Губки, сегодня чуть подкрашенные, выпятились над золотым краешком фарфоровой чашки.

— Либидо, — выдохнула она.

Мужчины оцепенели. Папá кашлянул в кулак, а поскольку Лаванда вместо ответа отчаянно запыхтел сигарой, она проворно юркнула в свой горячечный дворец, где теперь стояло изваяние, закутанное в полотнища, как мебель при переезде… несомненно, это оно и есть, наверняка: либидо! Мария улыбнулась. В один прекрасный день она снимет покровы и познакомится с либидо поближе, а пока что разведает свой чертог, таинственные покои, явно владеющие волшебством создавать из слов меблировку.

На следующий день ее просвечивали во врачебном кабинете Лаванды. Она напряженно ждала результата и нисколько бы не удивилась, если бы доктор наткнулся у нее внутри на им же созданную статую…

— Нет затемнений?

— Нет, Мария, — сообщил назавтра Лаванда, — ваши легкие в полном порядке.

Стояло лето 1939 года, и однажды под вечер доктор тихонько, словно опасаясь чужих ушей, сказал, что католическая партия выбрала мясника своим председателем.

— Вы знаете этого человека, Мария?

— Нет, — солгала она, — откуда?

— Я продлю вам освобождение, — сказал Лаванда. — В школу пока лучше не ходить.

Более к этой теме не возвращались, а перед ужином все пошли в ателье, где юная хозяйка решила продемонстрировать свое искусство. Из стопки нот она наугад вытащила тетрадь — это оказалась фантазия Шуберта «Скиталец». В первой части, Аллегро, царило веселье, путь в широкий мир, ля-бемоль мажор, весна, солнце, томление, простор — все полнится светом и красою, но вдруг гремит гром, над озером сгустились мрачные тучи, и тяжко, печально началась вторая часть. Выпадение волос. Сыпь. Размягчение мозгов. Сифилис. Это слово она посмотрела в энциклопедии и точно знала, какие мучения принял Шуберт. Голод. Лихорадка. Бред. Горы приблизились, ветер трепал шторы, и не успела она доиграть пьесу, как над бухтой прокатился первый громовой раскат.

Три дня спустя пришла открытка полевой почты. Доктора призвали на военную службу.

Молчаливый папá, огорченная Луиза.

Тоскливые, насыщенные душным зноем послеобеденные часы.
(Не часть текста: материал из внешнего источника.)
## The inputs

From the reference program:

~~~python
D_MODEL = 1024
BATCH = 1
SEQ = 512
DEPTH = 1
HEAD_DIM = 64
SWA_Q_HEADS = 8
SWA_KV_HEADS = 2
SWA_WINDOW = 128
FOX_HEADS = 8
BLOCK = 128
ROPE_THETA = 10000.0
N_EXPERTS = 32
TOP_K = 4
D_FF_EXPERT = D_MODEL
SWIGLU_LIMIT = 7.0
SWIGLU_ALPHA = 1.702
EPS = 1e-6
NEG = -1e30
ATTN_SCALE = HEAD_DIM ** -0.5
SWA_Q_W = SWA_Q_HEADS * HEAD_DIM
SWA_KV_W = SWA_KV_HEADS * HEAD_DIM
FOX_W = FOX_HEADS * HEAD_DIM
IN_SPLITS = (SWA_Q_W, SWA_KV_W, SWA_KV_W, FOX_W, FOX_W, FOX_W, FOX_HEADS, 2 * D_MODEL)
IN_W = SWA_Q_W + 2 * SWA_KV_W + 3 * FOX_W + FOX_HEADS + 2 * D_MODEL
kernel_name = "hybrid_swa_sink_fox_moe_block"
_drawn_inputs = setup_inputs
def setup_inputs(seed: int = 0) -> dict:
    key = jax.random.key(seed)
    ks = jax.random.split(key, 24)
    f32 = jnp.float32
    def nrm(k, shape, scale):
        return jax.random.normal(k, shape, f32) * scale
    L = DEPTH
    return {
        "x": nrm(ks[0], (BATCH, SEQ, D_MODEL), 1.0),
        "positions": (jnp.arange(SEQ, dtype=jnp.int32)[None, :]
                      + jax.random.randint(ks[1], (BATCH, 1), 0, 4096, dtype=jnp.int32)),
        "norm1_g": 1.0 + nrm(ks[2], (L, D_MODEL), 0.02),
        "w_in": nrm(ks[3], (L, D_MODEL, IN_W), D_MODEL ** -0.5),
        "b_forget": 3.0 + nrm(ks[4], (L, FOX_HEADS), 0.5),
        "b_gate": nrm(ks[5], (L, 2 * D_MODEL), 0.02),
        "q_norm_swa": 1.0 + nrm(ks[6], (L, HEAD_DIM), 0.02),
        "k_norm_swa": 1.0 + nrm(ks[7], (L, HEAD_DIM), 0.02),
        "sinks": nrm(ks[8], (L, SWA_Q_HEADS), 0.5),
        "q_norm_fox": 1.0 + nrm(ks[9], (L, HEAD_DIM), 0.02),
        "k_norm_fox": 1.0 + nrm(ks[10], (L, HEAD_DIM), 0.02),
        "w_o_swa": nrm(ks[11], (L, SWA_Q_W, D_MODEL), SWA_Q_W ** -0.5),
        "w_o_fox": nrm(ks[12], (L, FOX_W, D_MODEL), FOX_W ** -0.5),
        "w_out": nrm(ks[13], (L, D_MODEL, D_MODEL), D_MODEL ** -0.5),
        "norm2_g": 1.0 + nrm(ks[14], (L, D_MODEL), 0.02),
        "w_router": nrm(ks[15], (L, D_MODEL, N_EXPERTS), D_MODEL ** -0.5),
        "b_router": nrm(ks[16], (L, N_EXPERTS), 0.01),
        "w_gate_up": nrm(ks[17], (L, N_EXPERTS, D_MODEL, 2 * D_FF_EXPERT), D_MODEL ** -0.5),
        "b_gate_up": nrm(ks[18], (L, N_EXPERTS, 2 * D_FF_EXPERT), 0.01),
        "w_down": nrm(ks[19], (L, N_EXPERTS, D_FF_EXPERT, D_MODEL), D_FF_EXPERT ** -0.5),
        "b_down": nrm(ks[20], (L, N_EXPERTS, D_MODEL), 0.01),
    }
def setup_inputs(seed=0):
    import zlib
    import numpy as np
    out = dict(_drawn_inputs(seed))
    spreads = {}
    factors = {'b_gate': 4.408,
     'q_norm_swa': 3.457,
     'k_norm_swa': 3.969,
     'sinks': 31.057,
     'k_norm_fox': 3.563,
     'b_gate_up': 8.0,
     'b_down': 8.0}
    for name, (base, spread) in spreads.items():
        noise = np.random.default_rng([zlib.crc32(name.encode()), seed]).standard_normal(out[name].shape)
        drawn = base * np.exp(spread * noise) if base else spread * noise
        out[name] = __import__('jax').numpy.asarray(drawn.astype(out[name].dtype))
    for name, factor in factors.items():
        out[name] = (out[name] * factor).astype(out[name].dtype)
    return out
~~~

Никто не заходит, телефон молчит. В целях экономии папá ввернул лампочки послабее. В доме стало сумрачно, несмотря на лето, а мясо, которое Луиза покупала у мясника, было до того скверное, что приходилось варить его с брюквой. От этого комнаты пропахли кислятиной, и только в гардеробной маман, где сохранился смешанный запах камфары и духов, внезапное оскудение оставалось совершенно незаметно. Мария читала романы, зубрила французские вокабулы, а ближе к вечеру шла в ателье, где ее с нетерпением ждал папá. По всей видимости, он испытывал сходные чувства. Страшился надвигающейся катастрофы и, как раньше, когда его раздражал непомерный католицизм маман, старался приукрасить гнетущую атмосферу белыми клубами дыма.

— Брат опять звонил?

— Да, — признался папá. — Из достоверных источников секретной службе Ватикана якобы стало известно, что уже нынешним летом начнется война. Войны всегда начинаются летом, — озабоченно добавил он.

— Осы уже роятся, — заметила она, — лето кончается.

— Ты помнишь, что Лаванда рассказывал о шизофрении? Сперва она одолевает одиночек, например мясника или твоего учителя физкультуры. Я тут встретил Арбенца. И он рассказал мне, что себе позволял этот мерзавец по отношению к тебе.